Moderating the Group of Twenty (G20) side event on enhancing the global sustainable financial architecture in Cape Town on Tuesday, Tshazibana highlighted the crucial role of climate finance in driving climate transition efforts.
“The Climate Policy Initiative (CPI) global landscape of climate finance has found that concessional finance at present is only at about 11% of total climate finance for the bulk of our governments, especially in emerging markets and developing countries.
“We know that the fiscal space for governments is quite tight, which means governments cannot go this journey alone. In this regard, private sector finance, which compromises of a third of the world’s economic activities will be vital to close the financing gap. However, private investment will require a catalyst to mitigate certain risks and to facilitate market development,” she said.
Although climate financing has doubled from 2018 to 2022, the financing gap remains large.
“In 2022, we reached the $1trillion milestone in climate finance but analysis by the CPI shows that although climate finance has doubled since 2018 having grown from $674 billion US dollars to about $1.4 trillion in 2022, there are still significant gaps in terms of what needs to be funded in this space,” the Deputy Governor said.
According to the CPI estimates, about $7.4 trillion is needed every year this decade to keep the world on track and limit global temperature rises by 1.5°C.

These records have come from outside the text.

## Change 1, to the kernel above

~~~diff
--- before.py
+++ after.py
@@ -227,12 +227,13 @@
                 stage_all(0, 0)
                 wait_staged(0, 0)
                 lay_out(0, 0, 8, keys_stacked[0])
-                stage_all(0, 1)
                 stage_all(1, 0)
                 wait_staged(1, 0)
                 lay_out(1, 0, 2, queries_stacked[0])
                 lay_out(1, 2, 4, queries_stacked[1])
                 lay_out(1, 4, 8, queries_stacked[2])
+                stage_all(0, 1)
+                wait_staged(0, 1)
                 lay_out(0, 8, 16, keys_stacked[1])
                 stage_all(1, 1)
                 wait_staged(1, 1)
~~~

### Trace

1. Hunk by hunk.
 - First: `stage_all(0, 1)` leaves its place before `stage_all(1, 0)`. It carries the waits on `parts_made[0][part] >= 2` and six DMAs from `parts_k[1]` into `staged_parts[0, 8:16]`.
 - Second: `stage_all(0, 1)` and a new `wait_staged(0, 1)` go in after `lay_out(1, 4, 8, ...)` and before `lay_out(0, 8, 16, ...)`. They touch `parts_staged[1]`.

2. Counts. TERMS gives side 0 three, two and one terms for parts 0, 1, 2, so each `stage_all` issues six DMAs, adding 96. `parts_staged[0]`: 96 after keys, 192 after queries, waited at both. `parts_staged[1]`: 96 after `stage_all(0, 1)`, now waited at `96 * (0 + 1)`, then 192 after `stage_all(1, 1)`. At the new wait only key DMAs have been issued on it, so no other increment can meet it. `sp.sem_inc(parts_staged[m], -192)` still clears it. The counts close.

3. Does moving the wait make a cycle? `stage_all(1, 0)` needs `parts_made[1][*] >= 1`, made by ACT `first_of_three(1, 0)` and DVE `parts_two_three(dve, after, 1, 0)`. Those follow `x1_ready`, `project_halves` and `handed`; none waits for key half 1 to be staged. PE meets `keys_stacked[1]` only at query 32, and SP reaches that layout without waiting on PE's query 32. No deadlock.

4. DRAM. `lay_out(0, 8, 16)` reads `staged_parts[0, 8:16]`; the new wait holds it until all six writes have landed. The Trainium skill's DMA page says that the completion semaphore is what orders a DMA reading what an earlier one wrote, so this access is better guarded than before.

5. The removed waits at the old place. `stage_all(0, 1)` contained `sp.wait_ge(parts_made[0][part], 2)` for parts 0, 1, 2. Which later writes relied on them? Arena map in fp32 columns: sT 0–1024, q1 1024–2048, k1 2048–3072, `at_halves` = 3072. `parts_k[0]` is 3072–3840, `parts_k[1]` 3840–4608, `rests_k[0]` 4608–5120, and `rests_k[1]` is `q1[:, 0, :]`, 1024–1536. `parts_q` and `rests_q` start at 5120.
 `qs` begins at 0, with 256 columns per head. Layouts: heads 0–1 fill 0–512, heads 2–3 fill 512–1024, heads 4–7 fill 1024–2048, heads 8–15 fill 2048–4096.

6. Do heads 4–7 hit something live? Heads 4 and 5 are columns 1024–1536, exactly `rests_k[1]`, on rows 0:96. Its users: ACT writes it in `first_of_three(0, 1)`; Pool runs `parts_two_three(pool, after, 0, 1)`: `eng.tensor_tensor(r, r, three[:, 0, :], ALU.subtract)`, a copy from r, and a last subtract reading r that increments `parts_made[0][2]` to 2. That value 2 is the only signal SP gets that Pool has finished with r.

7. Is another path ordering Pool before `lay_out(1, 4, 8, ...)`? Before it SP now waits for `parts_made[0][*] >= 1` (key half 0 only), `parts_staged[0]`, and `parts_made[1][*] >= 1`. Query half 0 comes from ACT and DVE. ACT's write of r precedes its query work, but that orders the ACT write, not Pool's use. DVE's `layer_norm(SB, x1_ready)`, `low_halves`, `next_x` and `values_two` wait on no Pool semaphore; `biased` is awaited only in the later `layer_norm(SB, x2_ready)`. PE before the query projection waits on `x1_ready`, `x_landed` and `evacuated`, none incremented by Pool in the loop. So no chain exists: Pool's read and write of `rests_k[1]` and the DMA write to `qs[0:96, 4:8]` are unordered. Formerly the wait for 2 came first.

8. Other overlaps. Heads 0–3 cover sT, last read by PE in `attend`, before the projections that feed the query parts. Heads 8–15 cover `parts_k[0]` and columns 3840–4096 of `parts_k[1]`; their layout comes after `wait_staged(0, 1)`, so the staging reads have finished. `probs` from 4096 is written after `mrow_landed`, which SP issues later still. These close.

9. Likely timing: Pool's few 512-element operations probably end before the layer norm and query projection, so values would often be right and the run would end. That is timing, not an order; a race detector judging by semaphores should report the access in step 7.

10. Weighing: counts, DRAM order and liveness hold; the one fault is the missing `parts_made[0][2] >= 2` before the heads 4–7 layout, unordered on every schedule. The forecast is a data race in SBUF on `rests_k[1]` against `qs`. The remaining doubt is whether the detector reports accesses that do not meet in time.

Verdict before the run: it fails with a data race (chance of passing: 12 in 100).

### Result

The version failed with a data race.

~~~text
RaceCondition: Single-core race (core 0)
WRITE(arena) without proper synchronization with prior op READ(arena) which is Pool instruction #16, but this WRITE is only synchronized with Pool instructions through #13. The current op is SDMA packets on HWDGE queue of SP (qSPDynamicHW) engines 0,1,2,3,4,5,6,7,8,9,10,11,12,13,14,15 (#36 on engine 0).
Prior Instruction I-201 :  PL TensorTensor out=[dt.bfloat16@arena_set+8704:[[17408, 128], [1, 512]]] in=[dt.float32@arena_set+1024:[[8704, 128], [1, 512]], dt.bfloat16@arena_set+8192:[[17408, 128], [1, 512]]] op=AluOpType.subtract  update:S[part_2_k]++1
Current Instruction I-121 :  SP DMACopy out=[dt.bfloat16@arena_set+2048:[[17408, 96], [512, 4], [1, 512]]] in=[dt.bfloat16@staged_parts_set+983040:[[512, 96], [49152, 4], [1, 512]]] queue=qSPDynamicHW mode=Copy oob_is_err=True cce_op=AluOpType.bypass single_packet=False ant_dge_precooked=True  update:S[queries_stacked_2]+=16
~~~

“To reach these levels we need to have conversations around how to direct capital flows that are needed in this regard. The largest climate investment gaps in absolute terms have been observed in the transport sector but we know that we need increased investment in agriculture, forestry and other land use as well industrial initiatives as well. Financing needs are also significant in the area of adaption,” she said.
Tshazibana explained that the work done by various organisations including the Network for Greening, the Financial System and the World Bank shows that a blended approach to financing for both climate change mitigation and adaptation is required.
She said co-financing can increase total project funding and provide a mix of financial instruments to mobilise private finance.
“Partnerships and collaboration involving multiple development actors can unlock private funding and accelerate global climate investment and increase efficiency of the use of scarce concessional funds,” the Deputy Governor said.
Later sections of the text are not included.